Culinary Backstreets Walking Tour
So this isn't a specialty shop at all: it's actually a website and awesome tour company that organizes several monthly food tours in the Centro Histórico (and will lead you to some of the best specialty shops and purveyors). They've done an amazing job of finding rad street food stands and old-school treasures, and creating a totally enlightening tour that doesn't feel trite or touristy in the least. It's worth booking ahead as their small expeditions fill up quickly.
Dulcería de Celaya
5 de Mayo #39, Colonia Centro
This is one of the most beautiful candy shops in Mexico, if not the world. In the same spot in the Centro for over a century, the space itself is a relic from a time past: The wooden display cabinets, baroque-style mirrors, and even the sign haven't changed in over 100 years. The sweets haven't changed much either, as the Dulceria is one of the only places where you can still find such an array of traditional sweets from cajeta, to mazapan, to cocadas, to an insanely sweet, perfectly moist pay de rompope (eggnog cake).
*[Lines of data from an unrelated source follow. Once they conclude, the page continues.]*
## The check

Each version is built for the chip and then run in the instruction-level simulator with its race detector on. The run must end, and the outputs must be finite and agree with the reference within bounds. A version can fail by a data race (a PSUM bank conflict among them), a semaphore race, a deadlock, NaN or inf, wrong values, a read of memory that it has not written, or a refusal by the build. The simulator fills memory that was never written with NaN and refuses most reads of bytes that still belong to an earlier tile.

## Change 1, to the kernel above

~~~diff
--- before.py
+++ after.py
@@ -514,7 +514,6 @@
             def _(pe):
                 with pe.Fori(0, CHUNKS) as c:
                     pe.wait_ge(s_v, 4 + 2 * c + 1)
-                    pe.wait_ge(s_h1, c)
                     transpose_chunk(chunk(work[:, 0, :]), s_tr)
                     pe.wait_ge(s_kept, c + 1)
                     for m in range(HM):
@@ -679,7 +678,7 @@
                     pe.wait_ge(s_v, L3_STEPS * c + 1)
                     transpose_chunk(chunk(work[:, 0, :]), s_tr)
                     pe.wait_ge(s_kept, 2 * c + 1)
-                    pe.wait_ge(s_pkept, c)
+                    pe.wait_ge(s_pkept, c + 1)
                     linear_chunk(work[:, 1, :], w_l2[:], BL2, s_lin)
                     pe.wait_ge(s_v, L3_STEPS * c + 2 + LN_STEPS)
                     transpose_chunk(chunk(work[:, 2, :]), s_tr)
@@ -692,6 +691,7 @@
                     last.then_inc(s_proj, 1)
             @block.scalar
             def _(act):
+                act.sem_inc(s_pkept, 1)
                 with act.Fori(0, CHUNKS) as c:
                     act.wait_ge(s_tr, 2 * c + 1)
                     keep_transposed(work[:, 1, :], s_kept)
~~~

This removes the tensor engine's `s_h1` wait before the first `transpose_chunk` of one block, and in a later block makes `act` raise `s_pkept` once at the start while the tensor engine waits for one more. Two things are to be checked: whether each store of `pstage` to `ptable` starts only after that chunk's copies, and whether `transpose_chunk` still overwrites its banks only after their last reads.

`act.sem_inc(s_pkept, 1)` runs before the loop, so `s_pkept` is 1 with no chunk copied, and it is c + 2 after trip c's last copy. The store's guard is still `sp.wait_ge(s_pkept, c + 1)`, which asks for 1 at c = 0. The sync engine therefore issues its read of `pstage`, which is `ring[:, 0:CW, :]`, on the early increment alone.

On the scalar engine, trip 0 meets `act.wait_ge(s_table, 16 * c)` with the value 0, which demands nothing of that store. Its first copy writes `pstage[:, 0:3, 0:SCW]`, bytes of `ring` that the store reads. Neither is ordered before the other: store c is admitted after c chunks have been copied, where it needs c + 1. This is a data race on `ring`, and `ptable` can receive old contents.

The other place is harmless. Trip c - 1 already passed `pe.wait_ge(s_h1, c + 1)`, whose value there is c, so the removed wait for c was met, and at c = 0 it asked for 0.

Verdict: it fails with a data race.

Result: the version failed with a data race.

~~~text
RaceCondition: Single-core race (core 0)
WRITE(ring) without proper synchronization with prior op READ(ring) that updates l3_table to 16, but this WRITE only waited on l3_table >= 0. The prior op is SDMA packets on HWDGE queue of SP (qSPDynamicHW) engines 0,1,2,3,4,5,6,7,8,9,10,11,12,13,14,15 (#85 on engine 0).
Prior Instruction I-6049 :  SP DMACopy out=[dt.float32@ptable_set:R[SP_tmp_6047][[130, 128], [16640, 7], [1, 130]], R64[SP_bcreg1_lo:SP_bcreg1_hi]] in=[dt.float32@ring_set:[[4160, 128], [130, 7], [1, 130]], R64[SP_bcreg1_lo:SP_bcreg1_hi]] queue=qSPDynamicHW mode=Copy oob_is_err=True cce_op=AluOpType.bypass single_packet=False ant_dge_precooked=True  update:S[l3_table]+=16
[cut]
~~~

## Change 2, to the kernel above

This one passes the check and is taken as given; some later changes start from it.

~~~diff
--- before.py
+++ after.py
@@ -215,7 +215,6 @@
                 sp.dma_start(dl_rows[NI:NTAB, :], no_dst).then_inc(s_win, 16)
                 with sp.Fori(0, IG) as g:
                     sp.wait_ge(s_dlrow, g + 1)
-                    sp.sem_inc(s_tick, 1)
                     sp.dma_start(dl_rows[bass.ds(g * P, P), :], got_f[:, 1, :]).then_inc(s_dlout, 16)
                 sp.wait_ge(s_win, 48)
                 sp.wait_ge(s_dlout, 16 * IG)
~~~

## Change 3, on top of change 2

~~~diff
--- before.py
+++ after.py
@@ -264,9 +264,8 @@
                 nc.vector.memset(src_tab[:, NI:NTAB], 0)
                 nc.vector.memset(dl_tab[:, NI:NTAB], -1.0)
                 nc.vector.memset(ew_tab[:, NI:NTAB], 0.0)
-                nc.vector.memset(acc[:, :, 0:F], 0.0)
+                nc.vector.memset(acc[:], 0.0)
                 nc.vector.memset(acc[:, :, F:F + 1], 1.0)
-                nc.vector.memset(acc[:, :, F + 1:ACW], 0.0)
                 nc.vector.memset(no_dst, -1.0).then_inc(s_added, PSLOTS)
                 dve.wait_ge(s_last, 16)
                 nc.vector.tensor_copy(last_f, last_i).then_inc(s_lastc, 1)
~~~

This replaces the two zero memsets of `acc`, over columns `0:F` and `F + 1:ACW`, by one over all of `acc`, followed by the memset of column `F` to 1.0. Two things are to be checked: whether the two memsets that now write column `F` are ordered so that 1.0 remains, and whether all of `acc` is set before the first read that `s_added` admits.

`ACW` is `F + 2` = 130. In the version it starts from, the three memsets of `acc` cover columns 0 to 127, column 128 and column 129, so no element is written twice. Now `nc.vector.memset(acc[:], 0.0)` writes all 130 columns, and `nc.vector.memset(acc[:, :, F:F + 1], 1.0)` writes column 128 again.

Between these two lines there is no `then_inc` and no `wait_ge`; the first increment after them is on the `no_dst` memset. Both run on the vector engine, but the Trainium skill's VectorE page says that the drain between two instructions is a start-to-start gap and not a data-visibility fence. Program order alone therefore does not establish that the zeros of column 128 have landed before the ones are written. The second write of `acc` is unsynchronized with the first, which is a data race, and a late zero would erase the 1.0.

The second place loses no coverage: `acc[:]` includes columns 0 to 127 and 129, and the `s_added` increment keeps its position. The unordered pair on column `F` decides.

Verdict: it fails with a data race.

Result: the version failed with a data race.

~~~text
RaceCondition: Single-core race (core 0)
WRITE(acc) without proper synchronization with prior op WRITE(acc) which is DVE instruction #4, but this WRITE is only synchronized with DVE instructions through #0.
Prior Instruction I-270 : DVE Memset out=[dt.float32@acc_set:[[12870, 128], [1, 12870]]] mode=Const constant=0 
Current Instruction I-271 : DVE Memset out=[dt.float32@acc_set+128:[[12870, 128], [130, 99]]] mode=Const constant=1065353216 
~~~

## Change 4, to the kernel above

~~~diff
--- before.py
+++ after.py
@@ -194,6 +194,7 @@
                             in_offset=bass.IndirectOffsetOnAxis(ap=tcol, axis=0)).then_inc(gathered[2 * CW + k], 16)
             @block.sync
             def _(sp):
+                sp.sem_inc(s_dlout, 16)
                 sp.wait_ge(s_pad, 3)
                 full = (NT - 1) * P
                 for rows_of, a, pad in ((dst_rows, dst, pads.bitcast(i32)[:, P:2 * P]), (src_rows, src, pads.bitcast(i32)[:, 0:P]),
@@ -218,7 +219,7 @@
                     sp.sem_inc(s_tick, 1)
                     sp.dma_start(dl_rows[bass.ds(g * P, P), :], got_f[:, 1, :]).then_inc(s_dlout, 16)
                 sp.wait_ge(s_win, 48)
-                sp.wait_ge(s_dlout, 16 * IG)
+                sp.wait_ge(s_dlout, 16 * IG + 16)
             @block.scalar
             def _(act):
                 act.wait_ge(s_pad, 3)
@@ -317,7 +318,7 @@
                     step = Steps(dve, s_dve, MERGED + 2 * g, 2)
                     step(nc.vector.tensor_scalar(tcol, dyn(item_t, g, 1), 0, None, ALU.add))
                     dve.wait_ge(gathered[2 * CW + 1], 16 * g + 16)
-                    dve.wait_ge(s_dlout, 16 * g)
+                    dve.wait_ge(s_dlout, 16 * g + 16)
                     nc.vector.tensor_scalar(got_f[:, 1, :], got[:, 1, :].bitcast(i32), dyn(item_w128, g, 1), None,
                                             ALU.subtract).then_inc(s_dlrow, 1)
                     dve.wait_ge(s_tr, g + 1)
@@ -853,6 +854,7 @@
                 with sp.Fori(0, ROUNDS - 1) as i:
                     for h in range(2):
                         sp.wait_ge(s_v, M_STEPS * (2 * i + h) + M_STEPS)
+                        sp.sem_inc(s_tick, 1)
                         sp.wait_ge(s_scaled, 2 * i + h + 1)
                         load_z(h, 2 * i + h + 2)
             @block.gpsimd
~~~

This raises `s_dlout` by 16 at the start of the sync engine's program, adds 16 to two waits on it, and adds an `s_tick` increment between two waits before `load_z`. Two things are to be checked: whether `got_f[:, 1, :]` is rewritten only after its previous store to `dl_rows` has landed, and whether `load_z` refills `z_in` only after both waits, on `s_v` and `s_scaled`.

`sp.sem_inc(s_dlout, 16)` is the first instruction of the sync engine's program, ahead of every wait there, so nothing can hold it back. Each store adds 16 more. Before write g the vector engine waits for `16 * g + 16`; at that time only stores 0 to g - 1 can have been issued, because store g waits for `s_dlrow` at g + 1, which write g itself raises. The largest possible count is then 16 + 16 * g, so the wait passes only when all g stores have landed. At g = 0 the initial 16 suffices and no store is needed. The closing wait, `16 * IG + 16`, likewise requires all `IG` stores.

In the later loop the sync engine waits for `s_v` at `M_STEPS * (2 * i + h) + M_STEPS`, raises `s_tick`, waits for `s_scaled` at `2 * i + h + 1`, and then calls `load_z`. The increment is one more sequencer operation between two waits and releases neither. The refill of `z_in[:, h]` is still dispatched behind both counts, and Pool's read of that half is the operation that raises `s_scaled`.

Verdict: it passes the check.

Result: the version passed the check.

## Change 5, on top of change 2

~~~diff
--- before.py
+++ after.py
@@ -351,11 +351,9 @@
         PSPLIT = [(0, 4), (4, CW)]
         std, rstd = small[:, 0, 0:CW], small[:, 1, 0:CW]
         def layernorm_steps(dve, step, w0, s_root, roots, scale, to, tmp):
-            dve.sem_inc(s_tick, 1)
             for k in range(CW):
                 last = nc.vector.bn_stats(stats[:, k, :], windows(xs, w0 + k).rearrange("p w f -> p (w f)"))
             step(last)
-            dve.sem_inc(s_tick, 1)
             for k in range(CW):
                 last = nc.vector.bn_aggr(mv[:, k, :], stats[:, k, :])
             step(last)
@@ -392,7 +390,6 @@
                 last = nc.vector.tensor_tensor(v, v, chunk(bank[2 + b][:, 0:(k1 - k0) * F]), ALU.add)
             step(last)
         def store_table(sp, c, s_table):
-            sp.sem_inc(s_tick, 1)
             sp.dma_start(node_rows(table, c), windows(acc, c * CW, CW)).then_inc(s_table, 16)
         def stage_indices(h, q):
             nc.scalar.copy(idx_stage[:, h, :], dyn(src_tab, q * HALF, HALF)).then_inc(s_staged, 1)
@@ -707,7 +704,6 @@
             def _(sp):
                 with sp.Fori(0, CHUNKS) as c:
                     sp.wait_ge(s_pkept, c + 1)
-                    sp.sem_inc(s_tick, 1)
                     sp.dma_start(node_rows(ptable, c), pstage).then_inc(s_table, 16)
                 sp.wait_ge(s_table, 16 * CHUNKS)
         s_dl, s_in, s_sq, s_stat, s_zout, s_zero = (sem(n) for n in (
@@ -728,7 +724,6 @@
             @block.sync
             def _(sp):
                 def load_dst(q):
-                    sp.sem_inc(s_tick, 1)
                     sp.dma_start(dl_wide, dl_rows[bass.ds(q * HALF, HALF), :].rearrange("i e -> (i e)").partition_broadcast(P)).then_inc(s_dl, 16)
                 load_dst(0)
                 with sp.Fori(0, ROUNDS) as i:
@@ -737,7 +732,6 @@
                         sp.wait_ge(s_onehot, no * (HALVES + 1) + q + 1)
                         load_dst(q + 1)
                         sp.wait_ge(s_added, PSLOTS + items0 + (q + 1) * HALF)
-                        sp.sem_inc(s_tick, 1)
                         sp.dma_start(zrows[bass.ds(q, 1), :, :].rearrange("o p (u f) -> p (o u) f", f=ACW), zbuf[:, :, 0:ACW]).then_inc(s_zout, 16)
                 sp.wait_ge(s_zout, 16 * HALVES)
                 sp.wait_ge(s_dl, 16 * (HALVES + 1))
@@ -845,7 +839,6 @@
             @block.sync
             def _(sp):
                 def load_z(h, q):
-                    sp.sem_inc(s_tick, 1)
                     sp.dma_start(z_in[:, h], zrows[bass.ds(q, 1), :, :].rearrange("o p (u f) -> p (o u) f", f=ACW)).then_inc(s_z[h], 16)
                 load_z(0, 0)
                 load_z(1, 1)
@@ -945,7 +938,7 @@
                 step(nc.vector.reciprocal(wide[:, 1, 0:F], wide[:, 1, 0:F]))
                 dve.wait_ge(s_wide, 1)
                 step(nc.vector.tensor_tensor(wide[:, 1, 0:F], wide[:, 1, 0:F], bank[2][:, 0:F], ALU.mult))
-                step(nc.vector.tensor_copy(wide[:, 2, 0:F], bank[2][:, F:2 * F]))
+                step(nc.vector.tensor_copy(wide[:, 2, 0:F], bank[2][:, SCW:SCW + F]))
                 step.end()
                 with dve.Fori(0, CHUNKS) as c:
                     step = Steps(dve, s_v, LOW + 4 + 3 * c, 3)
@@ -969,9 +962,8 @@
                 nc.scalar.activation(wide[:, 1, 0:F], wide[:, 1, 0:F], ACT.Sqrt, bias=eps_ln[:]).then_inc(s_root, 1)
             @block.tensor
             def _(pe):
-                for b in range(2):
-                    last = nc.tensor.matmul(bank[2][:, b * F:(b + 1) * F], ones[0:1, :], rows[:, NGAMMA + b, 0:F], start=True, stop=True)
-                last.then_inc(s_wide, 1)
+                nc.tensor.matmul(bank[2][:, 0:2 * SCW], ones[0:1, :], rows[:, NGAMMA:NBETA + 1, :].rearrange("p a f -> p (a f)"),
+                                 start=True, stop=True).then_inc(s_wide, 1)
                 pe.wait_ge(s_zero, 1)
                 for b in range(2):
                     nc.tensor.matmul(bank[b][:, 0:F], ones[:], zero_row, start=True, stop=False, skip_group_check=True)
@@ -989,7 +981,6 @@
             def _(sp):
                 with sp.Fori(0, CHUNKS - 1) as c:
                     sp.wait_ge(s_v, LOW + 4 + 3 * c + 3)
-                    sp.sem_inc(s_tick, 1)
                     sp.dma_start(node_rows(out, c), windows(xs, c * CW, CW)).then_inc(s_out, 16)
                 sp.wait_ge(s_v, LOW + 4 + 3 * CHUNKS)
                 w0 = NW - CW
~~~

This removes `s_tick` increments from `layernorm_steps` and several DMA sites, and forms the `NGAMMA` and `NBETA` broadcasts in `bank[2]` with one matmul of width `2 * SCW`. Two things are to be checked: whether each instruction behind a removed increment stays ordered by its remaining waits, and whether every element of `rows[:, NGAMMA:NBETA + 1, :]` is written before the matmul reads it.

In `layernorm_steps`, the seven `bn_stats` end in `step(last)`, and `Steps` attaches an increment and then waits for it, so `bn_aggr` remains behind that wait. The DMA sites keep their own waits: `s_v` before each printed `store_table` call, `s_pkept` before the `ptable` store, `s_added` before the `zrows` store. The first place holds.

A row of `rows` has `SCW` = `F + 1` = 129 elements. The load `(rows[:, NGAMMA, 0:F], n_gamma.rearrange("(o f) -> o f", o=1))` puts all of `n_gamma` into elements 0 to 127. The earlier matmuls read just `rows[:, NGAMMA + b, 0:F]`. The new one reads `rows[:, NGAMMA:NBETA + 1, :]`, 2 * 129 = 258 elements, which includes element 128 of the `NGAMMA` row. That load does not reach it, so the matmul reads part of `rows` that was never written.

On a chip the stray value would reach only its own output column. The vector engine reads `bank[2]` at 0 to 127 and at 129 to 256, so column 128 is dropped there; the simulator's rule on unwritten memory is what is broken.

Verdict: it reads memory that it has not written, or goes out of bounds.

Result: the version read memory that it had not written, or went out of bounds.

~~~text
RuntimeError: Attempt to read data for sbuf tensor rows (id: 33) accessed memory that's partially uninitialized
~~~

5 de Febrero #28, Colonia Centro
Conchas, Orejas, Garibaldis, Bolillos, Teleras, etc., El Globo carries all the traditional breads and pastries, and is a weekly and sometimes daily stop in some households. Even though it's a large chain, there's still a nostalgic charm to its shops, the first of which opened in the 19th-century. Staff wear old-school pinstripe uniforms and you select your own breads and take them to the counter on battered pewter trays.